Le cœur de la contestation repose sur l'état actuel du règlement intérieur de l'Assemblée nationale. Me Moussa Bocar Thiam souligne que le texte en vigueur ne contient aucune disposition relative à la Haute Cour de Justice (HCJ).

Ce manque résulte d'une décision de juillet 2025 : le Conseil constitutionnel avait alors censuré les articles du projet de règlement intérieur consacrés à la HCJ. Plutôt que de corriger et de réintroduire ces articles, les députés avaient choisi de les supprimer. Pour l'ancien ministre, sans règles précises sur la composition de la Cour et les modalités de sa saisine, l'Assemblée nationale n'a pas la base légale nécessaire pour agir.

Une violation de la hiérarchie des normes

Me Thiam s'appuie sur deux piliers juridiques majeurs.

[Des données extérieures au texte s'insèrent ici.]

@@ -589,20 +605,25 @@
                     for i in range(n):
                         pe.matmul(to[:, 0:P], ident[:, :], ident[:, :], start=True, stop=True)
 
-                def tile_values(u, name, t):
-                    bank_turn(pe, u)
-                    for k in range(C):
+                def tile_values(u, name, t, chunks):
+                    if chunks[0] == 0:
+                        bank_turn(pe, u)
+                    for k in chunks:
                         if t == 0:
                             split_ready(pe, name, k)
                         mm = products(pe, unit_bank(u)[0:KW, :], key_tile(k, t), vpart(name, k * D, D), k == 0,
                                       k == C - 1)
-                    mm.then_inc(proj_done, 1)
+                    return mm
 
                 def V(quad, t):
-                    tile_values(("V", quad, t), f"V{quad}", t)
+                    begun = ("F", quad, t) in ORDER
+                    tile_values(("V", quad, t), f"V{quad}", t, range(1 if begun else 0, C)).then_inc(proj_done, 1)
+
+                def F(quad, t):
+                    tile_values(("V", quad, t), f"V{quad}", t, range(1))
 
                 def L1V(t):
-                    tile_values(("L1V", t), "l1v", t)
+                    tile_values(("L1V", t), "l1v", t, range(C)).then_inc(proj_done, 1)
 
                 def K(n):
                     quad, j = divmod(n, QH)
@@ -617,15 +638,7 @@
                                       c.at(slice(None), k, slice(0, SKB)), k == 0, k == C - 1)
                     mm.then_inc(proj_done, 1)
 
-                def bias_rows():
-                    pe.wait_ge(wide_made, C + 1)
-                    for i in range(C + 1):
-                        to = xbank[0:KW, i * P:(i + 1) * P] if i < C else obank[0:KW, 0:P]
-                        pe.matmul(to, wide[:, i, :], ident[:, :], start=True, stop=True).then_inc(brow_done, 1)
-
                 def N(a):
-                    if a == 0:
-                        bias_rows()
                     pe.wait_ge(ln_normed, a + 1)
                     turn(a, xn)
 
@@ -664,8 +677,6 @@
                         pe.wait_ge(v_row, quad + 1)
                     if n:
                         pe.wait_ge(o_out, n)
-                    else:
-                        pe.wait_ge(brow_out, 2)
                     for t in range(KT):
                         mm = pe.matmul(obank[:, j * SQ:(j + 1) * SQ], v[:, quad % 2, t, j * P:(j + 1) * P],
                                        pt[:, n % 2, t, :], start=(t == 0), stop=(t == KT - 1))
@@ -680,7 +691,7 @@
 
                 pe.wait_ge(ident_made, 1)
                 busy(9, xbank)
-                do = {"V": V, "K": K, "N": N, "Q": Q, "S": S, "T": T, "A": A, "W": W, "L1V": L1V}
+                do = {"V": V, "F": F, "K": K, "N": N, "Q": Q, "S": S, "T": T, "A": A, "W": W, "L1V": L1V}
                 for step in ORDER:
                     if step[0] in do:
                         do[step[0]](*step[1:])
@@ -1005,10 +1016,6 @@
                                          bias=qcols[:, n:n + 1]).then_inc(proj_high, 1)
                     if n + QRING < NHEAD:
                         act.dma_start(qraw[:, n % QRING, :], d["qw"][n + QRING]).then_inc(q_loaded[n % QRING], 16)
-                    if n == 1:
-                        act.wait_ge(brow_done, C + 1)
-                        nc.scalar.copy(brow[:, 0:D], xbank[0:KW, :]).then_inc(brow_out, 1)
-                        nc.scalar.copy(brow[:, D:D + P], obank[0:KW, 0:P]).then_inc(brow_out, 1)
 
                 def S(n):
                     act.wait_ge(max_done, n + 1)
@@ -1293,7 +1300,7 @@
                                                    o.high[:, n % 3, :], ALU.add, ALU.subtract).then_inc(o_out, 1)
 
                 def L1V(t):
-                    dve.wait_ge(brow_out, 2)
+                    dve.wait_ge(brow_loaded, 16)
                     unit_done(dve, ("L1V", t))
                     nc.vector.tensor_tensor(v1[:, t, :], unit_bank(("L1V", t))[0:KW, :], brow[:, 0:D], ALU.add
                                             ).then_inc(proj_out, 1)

Elle stipule que le fonctionnement de l'Assemblée nationale doit être exclusivement régi par son règlement intérieur. En l'absence de chapitre sur la HCJ, toute procédure de renvoi serait, selon lui, arbitraire. 

Les décisions de la haute juridiction s'imposant à tous, l'ancien ministre estime qu'ignorer la censure du 24 juillet 2025 pour maintenir la séance constituerait un passage en force anticonstitutionnel.

Une offensive procédurale multidirectionnelle

Pour garantir la sauvegarde de ses droits, Me Moussa Bocar Thiam a multiplié les saisines. Outre le Président de l'Assemblée nationale, il a alerté la Commission des lois (via l'article 81 du règlement intérieur), la Présidente du Conseil constitutionnel, les hautes autorités judiciaires (Cour suprême, Cour d'appel et Procureur général).

L'enjeu de la séance du 27 février

La demande de Me Thiam est explicite : l'annulation de la plénière et le renvoi du dossier en Commission des lois afin de mettre le règlement intérieur en conformité avec la Constitution.

Pour le bureau de l'Assemblée nationale, le choix est stratégique. Maintenir la séance expose l'institution à une annulation future de la procédure pour vice de forme. À l'inverse, l'ajourner obligerait le pouvoir législatif à entamer une réforme de son règlement intérieur avant de pouvoir poursuivre l'examen des dossiers de reddition de comptes.